Я, кажется, даже забыла попрощаться. На деревянных ногах поплелась домой. Как же больно! В сто раз хуже, чем в прошлом году, когда он дружил с Архиповой, а меня не замечал. Тогда, во всяком случае, он меня хотя бы не обманывал и не предавал…
***
Когда закончились чёртовы майские праздники, которые для меня стали пыткой, я выцепила в школе сестру Шевцова. Наплевав на всякие «кто что подумает, кто что скажет», вызвала её с урока, отвела в сторонку и спросила прямо в лоб, что она знает про брата.
Лицо у той сразу сделалось злорадным, и я поняла – она всё знает. Про нас знает.
– У Володьки всё хорошо, – защебетала она, не скрывая гадкой улыбки. – Учится хорошо, лучше всех.
– Почему он не приехал на майские праздники?

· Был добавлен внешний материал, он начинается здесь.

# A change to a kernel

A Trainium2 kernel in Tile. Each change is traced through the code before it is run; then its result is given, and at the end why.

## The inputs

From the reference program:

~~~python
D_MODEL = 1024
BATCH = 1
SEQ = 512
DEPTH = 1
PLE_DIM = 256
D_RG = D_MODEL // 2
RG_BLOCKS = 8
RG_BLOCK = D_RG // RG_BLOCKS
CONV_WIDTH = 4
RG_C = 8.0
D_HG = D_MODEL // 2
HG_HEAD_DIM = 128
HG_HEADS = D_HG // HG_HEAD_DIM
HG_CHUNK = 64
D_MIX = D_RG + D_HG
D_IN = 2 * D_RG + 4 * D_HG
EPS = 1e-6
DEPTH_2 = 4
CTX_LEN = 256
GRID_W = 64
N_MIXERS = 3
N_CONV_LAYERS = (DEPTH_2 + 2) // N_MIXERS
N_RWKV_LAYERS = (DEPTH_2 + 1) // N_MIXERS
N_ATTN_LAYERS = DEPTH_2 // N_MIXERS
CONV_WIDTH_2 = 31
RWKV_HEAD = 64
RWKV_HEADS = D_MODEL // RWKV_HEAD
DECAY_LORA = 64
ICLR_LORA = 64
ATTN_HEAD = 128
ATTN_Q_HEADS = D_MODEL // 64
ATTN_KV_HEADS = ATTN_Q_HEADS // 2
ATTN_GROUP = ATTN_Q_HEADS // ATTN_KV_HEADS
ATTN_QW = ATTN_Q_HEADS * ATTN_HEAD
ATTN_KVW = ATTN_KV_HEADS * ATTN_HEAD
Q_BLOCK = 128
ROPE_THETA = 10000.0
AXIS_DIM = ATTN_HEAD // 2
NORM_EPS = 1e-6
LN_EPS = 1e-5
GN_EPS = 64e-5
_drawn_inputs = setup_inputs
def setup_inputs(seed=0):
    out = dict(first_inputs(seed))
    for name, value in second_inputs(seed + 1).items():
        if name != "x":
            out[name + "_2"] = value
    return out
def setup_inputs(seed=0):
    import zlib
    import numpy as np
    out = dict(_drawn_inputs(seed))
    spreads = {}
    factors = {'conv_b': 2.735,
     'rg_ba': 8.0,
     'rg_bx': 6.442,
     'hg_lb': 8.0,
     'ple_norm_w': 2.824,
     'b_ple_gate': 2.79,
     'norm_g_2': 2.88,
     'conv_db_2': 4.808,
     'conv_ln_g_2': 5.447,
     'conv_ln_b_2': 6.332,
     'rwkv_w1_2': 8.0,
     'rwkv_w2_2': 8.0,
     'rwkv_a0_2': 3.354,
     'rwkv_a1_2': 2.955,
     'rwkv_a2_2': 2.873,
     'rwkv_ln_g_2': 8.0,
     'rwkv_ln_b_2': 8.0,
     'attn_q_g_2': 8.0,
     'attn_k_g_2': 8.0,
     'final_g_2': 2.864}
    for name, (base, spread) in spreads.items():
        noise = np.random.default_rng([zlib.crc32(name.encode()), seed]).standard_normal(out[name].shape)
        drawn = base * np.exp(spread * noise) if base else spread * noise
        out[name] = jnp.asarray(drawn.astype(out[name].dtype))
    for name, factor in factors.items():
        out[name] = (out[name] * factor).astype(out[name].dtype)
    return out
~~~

– Ну не захотел и не приехал, – повела она плечом. – Он звонил на днях, сказал, что вообще не хочет сюда приезжать. Что он тут забыл, в этой дыре? А там жизнь, там у него любовь.
– И давно у него там любовь? – спросила я осипшим голосом.
– Не очень. Они этой весной познакомились. И он влюбился в неё без ума. А почему вы интересуетесь? Может, хотите ему что-нибудь передать?
Я до боли закусила нижнюю губу, чтобы унять дрожь. Как я ни настраивалась заранее, а всё равно горло перехватило спазмом. Я махнула рукой, мол, иди, возвращайся на урок, а сама рванула в лаборантскую, а там уж не сдержалась, дала волю слезам.